Bringt die Durchführung eines Reparaturauftrages es mit sich, daß ein Schiff an einer Kaianlage des Reparaturbetriebes anlegt und dort liegen bleibt, so entspringt aus dem Werkvertrag (§ 631 BGB) für den Reparaturbetrieb die Nebenverpflichtung, die Kaianlage dem Schiff in einem Zustand zur Verfügung zu stellen, der bei ordnungsgemäßer Benutzung der Anlage das sichere Anlegen und Liegen des Schiffes, soweit möglich und zumutbar, gewährleistet. Welche Eigenschaften und Vorrichtungen eine Kaianlage besitzen muß, hängt von der Art der sie benutzenden Schiffe und von betrieblichen und nautischen Erfahrungen ab, wobei auch die Umstände des Einzelfalles eine Rolle spielen können. Im vorliegenden Falle ist außer Streit, daß zur ordnungsgemäßen Einrichtung der Kaianlage die Anbringung von Schutzbalken (Schlengeln) vor der Kaimauer und den Reibepfählen gehört hätte. Die Kaianlage war jedoch im Umbau begriffen, die Anbringung der Schlengel war noch nicht möglich gewesen. Wenn, wie hier, die Schiffsführung weiß, daß sich die Kaianlage noch nicht in einem ordnungsgemäßen Zstand befindet, sie aber trotzdem benützen will, so hat sie in erster Linie selbst alle Überlegungen anzustellen, um rechtzeitig die Maßnahmen ergreifen zu können, um das Schiff vor den vom Wasser her drohenden Gefahren zu schützen. Das liegt im Rahmen ihrer nautischen Sorgfaltspflicht, die sie auch im eigenen Interesse beachten muß.

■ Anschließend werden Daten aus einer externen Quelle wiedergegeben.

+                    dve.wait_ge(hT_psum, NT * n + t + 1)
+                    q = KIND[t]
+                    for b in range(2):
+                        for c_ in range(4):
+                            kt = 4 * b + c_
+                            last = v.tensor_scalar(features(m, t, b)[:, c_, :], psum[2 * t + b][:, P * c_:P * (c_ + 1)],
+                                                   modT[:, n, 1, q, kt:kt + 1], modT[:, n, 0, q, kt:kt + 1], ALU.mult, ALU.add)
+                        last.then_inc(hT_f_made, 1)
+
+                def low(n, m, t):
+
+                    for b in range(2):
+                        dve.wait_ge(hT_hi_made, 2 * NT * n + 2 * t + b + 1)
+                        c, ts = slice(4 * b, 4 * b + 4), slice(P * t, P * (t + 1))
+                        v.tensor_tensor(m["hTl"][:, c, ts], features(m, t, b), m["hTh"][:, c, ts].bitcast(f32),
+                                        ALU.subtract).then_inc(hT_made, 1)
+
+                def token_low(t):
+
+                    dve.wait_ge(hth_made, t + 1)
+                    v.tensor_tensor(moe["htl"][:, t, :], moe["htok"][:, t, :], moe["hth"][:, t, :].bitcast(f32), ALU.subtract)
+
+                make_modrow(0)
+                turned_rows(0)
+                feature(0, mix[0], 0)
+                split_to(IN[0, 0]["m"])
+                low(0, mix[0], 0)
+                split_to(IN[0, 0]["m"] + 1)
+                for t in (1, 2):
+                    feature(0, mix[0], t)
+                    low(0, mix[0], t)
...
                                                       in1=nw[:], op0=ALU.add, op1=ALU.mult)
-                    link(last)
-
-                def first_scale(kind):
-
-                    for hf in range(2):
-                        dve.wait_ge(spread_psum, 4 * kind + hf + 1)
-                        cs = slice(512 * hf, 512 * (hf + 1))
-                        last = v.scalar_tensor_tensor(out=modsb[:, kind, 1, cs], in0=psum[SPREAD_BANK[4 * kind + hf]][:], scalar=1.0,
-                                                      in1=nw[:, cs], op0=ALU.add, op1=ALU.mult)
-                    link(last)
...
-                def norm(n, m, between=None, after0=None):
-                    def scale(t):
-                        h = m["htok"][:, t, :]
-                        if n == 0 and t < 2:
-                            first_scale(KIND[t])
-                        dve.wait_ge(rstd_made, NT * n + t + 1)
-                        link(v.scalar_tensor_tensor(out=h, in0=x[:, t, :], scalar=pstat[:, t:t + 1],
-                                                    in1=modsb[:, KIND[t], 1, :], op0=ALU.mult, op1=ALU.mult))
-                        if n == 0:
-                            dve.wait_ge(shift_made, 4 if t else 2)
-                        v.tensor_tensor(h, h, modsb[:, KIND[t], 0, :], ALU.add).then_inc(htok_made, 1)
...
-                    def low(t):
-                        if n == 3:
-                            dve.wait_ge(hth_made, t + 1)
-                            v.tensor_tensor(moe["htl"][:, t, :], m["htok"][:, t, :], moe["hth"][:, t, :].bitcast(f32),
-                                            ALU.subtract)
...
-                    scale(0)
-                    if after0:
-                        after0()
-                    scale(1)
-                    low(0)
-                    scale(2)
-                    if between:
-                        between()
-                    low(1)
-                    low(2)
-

Doch konnte auch von der Beklagten verlangt werden, daß sie, solange der Umbau der Kaianlage noch nicht vollendet war, sie aber trotzdem das Anlegen und Liegenbleiben des Schiffes gestattete, im Rahmen des Möglichen und Zumutbaren provisorische Maßnahmen traf, die dem Schutz des Schiffes vor den von der unfertigen Kaianlage ausgehenden Gefahren dienten und vom Land aus getroffen werden konnten. Dabei mußte sie mangels genügender eigener Sachkunde gerade die Wünsche und Forderungen der Schiffsführung berücksichtigen.
Das Berufungsgericht hat jedoch den ursächlichen Zusammenhang zwischen dem Unterlassen der von Kapitän „A" verlangten Maßnahmen und dem eingetretenen Schaden verneint. Daran ist das Revisionsgericht gebunden.
Unter dem rechtlichen Gesichtspunkt der Verkehrssicherungspflicht können von der Beklagten keine anderen Maßnahmen verlangt werden als die, zu denen sie vertraglich verpflichtet war. Es braucht daher auf diese Frage nicht näher eingegangen zu werden.